Tonight I had the rare privilege of meeting one of the world's great humanitarians who deserves to be known beyond Iran and the Iranian diaspora. Mrs. Bahadorzadeh, director for 60 years so far of the Kahrizak Foundation kept us spellbound for 2 1/2 hours as Professor Abbas Milani of the Hamid and Christine Moghandam Iranian Studies Program at Standford translated for the non Farsi speakers in the audience at Cubberley Auditorium tonnight Dec.2, 2008. The Parsa Foundation funded her visit.
Essentially this amazing lady has made a life's work out of helping the handicapped and the destitute and homeless elderly in Iran regardless of their ethnic or religious affiliations, age or gender.
When she first began her work she had a two room house with no amenities to work with and now is the director of what is essentially an entire town sized community with 1,800 patients and 900 volunteers, some of whom have come to bath and feed the elderly for over 35 years now.

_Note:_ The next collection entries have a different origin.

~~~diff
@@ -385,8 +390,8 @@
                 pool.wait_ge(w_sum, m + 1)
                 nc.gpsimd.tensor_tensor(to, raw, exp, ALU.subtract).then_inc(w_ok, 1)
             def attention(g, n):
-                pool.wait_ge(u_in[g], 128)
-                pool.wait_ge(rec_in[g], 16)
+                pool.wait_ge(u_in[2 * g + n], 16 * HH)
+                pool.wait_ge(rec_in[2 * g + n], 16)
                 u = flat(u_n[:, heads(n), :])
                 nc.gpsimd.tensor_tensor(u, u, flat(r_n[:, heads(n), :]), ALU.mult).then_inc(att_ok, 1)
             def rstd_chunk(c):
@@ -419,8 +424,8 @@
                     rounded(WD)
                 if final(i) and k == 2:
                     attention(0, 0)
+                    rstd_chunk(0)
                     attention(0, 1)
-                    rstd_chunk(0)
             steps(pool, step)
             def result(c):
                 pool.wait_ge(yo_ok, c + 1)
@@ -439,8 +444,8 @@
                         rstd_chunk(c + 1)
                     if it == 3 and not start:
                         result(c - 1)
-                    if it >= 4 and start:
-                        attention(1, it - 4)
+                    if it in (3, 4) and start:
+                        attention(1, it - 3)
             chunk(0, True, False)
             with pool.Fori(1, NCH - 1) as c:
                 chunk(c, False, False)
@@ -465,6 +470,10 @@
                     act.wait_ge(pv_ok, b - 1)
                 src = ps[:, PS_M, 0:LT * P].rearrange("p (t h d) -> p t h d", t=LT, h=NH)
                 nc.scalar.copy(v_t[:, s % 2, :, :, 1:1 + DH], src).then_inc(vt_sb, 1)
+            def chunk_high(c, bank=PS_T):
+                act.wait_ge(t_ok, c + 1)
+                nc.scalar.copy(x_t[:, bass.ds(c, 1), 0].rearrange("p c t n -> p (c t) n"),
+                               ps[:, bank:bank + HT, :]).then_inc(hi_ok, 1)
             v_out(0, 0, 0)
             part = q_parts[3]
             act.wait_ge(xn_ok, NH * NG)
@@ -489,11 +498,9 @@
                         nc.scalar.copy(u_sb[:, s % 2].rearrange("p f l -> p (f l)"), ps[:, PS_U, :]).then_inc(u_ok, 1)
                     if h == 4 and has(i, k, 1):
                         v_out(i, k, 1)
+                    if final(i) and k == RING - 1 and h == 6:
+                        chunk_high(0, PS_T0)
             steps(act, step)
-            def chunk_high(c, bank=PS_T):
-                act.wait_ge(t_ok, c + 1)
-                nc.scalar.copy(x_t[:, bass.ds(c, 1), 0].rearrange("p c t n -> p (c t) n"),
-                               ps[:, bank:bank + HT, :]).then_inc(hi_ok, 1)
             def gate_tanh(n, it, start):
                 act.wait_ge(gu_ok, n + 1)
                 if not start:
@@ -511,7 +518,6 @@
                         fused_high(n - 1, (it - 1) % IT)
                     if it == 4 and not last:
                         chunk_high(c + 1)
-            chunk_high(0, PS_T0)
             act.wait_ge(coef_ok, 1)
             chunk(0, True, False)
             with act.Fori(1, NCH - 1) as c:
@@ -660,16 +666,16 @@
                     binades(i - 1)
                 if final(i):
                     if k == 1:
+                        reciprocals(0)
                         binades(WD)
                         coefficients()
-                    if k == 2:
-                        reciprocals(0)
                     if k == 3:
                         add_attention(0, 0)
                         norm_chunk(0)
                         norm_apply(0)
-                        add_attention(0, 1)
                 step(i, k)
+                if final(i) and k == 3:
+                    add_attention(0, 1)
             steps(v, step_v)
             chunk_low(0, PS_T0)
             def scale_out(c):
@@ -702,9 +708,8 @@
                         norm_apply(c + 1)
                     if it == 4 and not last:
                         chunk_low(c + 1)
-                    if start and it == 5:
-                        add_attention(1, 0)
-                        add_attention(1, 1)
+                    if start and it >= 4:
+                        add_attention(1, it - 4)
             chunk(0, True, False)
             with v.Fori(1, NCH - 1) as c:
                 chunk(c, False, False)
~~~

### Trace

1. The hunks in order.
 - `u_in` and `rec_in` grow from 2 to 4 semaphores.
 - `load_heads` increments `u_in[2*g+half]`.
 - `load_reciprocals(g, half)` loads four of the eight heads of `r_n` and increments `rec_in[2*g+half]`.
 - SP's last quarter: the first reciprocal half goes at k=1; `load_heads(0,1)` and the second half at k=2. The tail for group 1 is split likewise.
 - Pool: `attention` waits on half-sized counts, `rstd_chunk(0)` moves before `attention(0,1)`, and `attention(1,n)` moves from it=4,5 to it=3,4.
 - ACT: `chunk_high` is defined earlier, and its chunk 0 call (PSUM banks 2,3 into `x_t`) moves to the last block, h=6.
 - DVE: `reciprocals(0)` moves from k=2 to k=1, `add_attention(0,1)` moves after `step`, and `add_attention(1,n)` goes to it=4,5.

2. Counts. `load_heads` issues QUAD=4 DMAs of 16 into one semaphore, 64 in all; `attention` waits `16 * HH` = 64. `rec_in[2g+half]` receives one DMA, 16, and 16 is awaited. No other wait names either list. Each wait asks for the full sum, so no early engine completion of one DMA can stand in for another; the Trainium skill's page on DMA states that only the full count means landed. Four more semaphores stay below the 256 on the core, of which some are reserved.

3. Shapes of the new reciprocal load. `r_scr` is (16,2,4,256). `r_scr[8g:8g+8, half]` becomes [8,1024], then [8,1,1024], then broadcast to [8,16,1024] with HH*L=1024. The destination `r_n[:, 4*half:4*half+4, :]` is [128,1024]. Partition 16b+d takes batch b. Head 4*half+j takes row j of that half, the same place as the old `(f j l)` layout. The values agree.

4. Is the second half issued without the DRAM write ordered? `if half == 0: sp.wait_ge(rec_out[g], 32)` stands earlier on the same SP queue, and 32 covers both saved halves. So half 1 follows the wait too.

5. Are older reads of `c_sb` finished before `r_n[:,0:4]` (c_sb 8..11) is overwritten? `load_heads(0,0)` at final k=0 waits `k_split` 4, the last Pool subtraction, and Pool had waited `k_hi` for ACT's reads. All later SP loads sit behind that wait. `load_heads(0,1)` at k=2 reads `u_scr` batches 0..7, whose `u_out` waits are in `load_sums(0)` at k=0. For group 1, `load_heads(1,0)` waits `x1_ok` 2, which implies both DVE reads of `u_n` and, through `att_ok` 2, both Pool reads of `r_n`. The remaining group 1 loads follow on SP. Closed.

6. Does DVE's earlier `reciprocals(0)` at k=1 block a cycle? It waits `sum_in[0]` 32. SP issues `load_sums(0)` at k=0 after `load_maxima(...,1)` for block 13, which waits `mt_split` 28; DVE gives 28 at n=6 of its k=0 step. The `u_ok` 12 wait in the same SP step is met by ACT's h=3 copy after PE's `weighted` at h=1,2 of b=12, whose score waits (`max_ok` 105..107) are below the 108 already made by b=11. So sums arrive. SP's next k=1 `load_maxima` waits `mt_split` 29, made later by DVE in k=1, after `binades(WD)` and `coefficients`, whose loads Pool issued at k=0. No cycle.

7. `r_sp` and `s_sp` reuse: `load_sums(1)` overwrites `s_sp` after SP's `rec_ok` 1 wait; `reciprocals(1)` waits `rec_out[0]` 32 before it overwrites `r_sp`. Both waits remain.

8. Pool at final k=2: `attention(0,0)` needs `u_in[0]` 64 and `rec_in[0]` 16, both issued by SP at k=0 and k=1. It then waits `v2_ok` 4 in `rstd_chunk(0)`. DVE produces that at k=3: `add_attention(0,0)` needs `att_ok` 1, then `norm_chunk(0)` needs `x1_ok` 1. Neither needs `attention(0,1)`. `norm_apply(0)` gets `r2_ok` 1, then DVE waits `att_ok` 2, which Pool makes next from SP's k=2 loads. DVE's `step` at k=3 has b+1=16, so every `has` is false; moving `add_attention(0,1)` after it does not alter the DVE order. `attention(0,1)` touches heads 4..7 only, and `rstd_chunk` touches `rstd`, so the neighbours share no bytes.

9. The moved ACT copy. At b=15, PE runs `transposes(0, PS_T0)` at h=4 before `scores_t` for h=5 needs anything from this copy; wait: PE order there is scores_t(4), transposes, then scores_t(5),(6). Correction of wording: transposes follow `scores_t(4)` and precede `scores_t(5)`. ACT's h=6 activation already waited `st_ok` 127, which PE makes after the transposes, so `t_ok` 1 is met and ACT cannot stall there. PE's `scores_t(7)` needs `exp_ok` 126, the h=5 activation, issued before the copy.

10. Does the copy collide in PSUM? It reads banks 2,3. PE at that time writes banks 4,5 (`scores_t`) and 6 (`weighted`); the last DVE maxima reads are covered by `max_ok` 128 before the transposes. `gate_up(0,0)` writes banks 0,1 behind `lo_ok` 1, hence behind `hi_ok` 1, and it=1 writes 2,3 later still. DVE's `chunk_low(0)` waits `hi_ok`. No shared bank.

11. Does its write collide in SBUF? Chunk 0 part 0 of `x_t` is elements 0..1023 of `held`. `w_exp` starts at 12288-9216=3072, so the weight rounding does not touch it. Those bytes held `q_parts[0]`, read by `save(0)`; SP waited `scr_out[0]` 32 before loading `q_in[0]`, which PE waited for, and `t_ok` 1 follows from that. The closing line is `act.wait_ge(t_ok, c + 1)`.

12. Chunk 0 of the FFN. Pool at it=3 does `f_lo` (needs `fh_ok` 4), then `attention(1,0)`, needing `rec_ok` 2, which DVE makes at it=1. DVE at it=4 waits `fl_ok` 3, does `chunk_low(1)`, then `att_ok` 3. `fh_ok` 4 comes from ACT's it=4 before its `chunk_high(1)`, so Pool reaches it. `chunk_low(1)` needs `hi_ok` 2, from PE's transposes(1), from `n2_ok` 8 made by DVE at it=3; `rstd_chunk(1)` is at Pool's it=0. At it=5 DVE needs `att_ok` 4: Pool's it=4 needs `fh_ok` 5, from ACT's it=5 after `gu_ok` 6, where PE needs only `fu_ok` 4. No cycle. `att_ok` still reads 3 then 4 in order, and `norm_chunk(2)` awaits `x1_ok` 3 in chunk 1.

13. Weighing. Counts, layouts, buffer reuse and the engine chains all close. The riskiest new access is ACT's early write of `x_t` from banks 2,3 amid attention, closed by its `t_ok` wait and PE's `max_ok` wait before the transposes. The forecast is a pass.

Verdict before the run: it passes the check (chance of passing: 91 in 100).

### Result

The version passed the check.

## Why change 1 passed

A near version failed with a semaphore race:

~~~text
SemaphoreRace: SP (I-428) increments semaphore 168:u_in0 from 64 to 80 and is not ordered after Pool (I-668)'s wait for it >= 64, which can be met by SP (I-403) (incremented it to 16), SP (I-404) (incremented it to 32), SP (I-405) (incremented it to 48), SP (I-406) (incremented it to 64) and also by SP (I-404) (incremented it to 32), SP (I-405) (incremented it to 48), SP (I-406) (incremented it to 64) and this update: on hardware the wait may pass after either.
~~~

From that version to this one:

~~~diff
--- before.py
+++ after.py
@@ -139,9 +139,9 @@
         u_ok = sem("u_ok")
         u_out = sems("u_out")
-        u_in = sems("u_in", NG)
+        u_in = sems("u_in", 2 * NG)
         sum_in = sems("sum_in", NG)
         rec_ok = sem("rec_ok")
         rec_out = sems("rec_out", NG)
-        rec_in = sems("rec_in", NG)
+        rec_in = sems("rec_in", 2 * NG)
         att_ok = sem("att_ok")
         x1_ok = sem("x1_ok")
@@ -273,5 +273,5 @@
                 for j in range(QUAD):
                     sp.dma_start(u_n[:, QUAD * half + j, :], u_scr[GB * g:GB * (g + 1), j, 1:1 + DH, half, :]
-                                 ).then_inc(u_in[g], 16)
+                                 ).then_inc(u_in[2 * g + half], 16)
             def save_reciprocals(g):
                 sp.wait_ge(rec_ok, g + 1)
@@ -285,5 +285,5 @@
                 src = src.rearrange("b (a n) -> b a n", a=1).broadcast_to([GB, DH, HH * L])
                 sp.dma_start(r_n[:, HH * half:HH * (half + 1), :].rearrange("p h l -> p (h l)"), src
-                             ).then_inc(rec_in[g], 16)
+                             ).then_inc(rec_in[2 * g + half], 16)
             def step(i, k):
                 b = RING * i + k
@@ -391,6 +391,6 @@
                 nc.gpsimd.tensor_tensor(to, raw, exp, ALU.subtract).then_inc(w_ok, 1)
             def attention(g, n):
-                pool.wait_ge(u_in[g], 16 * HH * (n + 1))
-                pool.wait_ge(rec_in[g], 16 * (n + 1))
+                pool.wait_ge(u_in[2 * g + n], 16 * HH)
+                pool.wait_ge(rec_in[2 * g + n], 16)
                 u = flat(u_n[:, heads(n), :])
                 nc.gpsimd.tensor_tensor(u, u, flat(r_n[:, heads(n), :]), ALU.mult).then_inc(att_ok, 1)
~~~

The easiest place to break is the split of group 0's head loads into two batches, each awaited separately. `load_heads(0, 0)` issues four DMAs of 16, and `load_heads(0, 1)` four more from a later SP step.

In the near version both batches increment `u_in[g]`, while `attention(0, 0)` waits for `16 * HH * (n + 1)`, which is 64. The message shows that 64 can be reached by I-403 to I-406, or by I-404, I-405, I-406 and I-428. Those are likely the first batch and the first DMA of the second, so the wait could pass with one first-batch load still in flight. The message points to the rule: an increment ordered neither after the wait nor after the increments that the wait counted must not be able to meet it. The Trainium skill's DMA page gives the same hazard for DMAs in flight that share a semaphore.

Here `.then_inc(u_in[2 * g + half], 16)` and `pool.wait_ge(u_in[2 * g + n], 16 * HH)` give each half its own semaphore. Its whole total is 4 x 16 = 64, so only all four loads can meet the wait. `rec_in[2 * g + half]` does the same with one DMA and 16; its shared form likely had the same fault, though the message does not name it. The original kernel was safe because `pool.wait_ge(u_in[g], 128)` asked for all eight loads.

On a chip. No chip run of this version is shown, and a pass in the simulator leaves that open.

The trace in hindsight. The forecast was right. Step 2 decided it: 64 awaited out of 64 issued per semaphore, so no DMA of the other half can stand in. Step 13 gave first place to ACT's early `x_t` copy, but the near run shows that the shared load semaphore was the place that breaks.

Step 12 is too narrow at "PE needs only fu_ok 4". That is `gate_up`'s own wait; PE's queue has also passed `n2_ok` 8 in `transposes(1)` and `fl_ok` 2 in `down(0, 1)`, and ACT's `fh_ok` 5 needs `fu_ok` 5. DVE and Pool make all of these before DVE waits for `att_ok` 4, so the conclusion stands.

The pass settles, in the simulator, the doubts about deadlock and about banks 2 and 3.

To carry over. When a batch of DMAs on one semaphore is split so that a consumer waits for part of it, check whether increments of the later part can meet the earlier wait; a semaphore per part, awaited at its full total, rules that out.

Her organization is very different from most institutions for elder care. When she began often the elderly would die the next day after she accepted them. She went around the world studying elder care facilities and came to the conclusion that most old people suffered from melancholy, loneliness and a feeling of uselessness.
Their room was their jail cell while they waited for their grave. She decided that seperating people by age was not natural or healthy and she set up a daycare and eventually a school K through 12 and encouraged the volunteers and employees to bring their children. She began taking in handicapped young people. She set up adult education classes and work shops where elderly could learn employable skills ranging from weaving sweaters to ceramics. Once they started working and earning income instead of being useless they could send money to help relatives who had once shunned them as a burden. She offered every kind of sport and therapy, especially music and singing lessons. Now rather than dying the next day the typical elderly patient lives an additional 12 years there on the average. She said that 45 handicapped patients have married there and not a single divorce so far.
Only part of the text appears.